Closed oeway closed 2 years ago
I'm not 100% sure what you need, but would this help: https://github.com/janezpodhostnik/flow-py-sdk/pull/37?
So a way to check user signatures are correct.
I can add an example on how to check user signatures on-chain if you would prefer that.
Hi, sorry for not being clear. So the idea is that the backend will generate an authentication code which will send to the frontend. Then the frontend will take the authentication code and sign it: 'const CompositeSignatures = await fcl.currentUser().signUserMessage(AuthCodeMessage)'. This CompositeSignatures will then be passed to the backend so the backend can verify that message (as a way to prove the user actually own that account). The js version is like this:
fcl.verifyUserSignature( AuthCodeMessage, CompositeSignatures )
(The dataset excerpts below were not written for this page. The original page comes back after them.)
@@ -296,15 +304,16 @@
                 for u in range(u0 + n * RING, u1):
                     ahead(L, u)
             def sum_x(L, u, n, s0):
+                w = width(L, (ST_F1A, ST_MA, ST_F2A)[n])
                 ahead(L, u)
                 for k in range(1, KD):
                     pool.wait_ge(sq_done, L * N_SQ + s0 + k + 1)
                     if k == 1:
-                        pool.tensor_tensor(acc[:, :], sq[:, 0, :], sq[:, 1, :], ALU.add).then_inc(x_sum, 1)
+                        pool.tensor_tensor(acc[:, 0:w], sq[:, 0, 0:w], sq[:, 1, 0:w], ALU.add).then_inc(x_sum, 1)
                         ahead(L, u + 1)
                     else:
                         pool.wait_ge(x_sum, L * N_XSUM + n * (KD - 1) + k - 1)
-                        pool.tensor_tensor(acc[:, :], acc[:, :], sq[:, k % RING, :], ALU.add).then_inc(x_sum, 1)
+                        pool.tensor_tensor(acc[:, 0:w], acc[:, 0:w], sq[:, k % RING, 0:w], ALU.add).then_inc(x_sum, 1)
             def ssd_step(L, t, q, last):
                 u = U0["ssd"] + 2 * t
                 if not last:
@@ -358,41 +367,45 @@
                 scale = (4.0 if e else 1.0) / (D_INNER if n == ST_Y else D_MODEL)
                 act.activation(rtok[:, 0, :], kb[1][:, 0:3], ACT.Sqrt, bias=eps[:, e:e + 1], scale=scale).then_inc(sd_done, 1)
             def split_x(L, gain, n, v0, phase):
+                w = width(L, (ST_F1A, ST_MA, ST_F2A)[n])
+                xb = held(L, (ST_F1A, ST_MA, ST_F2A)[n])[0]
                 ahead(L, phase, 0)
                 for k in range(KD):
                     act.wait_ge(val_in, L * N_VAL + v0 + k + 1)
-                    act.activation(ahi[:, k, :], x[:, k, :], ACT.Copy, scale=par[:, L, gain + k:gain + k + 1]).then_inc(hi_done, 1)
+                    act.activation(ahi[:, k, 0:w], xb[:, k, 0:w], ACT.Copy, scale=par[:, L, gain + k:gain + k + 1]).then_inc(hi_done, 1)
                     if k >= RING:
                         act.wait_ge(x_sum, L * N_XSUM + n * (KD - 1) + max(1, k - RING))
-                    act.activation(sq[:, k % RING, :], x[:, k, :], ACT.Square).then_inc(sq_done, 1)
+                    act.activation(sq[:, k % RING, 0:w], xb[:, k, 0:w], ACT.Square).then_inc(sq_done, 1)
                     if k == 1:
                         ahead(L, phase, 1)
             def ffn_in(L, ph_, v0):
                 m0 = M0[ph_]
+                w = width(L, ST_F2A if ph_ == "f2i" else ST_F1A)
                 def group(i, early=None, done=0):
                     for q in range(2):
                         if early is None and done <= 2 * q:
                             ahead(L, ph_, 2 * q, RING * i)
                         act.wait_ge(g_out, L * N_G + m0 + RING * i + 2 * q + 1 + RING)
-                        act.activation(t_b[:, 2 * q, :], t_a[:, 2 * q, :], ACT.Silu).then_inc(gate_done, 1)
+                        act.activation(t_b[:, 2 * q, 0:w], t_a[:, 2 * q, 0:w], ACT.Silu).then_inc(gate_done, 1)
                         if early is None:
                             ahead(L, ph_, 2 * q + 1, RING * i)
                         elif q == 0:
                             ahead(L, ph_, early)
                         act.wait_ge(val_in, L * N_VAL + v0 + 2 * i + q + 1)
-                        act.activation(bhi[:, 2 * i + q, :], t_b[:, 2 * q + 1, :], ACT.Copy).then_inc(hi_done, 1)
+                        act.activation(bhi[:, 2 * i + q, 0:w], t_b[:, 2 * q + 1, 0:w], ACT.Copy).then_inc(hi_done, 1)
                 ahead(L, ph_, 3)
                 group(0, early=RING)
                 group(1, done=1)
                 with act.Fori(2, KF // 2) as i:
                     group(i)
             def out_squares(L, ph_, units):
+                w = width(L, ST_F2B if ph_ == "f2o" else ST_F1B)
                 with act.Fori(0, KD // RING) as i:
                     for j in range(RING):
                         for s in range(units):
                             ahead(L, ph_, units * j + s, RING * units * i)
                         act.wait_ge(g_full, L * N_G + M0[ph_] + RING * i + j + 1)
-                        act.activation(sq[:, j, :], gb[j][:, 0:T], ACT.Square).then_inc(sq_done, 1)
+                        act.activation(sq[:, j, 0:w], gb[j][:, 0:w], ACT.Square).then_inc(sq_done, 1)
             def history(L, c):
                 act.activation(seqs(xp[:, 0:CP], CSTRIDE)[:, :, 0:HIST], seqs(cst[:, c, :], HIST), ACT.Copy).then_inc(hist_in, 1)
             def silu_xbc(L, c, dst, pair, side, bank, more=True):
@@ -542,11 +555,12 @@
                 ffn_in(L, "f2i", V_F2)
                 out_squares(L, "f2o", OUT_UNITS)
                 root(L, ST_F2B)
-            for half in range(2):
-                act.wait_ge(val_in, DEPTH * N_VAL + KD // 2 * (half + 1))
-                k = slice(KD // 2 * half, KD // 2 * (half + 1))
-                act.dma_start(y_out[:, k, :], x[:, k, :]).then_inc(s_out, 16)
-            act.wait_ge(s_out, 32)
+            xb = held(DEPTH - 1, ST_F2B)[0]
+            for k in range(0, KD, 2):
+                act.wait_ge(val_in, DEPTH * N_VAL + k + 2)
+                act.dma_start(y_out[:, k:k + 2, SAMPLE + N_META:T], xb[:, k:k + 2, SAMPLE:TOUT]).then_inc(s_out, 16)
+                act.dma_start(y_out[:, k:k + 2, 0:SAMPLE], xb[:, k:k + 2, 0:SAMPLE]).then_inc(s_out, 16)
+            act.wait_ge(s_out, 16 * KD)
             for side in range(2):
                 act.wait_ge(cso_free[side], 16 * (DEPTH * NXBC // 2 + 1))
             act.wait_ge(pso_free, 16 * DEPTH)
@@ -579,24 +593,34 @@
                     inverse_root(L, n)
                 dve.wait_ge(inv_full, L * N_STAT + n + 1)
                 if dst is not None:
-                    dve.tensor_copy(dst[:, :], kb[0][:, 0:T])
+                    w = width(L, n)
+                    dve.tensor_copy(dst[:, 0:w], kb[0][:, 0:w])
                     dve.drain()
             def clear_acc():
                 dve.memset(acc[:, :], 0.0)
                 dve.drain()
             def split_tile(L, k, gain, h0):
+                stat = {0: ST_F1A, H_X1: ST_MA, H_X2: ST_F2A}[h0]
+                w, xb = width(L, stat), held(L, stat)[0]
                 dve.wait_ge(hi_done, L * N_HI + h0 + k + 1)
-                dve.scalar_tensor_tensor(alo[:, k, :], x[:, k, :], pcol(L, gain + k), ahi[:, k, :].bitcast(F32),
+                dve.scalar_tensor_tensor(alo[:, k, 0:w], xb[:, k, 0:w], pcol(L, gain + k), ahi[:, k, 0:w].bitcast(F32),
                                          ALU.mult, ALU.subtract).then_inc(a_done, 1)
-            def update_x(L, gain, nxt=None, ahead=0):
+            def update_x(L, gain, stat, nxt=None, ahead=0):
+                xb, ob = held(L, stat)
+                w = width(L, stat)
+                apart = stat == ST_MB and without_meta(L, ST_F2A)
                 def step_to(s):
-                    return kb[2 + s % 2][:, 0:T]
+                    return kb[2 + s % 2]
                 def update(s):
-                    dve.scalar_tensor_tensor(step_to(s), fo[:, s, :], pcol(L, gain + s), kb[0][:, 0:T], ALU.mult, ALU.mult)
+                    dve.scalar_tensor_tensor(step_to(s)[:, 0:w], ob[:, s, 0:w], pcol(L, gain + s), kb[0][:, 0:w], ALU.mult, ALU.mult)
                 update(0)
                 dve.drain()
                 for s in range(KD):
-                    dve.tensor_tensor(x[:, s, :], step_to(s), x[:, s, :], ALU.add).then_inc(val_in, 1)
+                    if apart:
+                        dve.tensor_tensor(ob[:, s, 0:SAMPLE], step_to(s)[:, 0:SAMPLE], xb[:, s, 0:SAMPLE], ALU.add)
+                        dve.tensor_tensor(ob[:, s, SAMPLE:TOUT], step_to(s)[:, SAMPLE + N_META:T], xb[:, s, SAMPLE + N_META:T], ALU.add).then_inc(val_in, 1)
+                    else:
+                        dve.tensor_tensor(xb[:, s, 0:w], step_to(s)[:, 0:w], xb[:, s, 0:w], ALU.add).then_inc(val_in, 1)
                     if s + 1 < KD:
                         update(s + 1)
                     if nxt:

So I am wondering how we can do that with your python module. Did your example already achieve this? Also, can the backend verify a signed message off-chain?
My problem is I am not that familiar with fcl.verifyUserSignature
, I will have to look into that.
The example I put in the PR is an off-chain verification. From what I understand from your description, when the signed AuthCodeMessage
is returned to the backend, you can use verifier.verify_user_message(message, signature)
to verify it. This does assume that you know the public key of the user/account.
If you want to use an accounts public key (that you don't have) you can get it from the chain. However if you are already calling the chain to get the public keys, you might as well just use a script to send the message on-chain and verify it there. I will add that example tomorrow, or later today.
Great! Examples will be great! I am not familiar with flow, could you show both how to get the public key, and run verification script on chain? I guess the difference is that if we can do off chain verification it means we can do it more often and faster, while on chain verification will be convenient for one-time verification.
Thanks a lot!
Another minor suggestion, maybe change verifier.verify_user_message to verifier.verify_user_signature to keep consistent with the name in JS?
@oeway I checked out what fcl.verifyUserSignature
user signature does.
It basically calls a cadence script that gets the public keys of the account and uses them to verify all of the signatures (because accounts can have multiple keys).
My goal now is to make a method in the flow-py-sdk
that is directly compatible with the result of fcl.currentUser().signUserMessage(AuthCodeMessage)
and does essentially the same thing. I will include an example.
Hi, that sounds great! Looking forward to your example!
Should be good now, let me know if anything is unclear or if you have problems using it.
@janezpodhostnik Is there a way to only verify the user signature on-chain for the first time and later use the cached key to do verification off-chain? I am trying to use flow signature as a replacement for JWT token, so I would like to make it faster to verify the signature off-chain.
Hey Guys
I stuck with the similar issue
in node js version
there is an existing helper function
import { AppUtils } from "@onflow/fcl" const isValid = await AppUtils.verifyAccountProof( appIdentifier, accountProofData )
Wondering what is the equivalent version in python SDK?
Hi, I am trying to use flow-py-sdk on a python backend to authenticate the user account. This is the official example I am following but it assumes the backend also use the js/node version of the client: https://docs.onflow.org/fcl/reference/proving-authentication/#proving-user-authentication-using-user-signature
Could you please provide some hints on how to translate that in using flow-py-sdk? Or is it possible at all?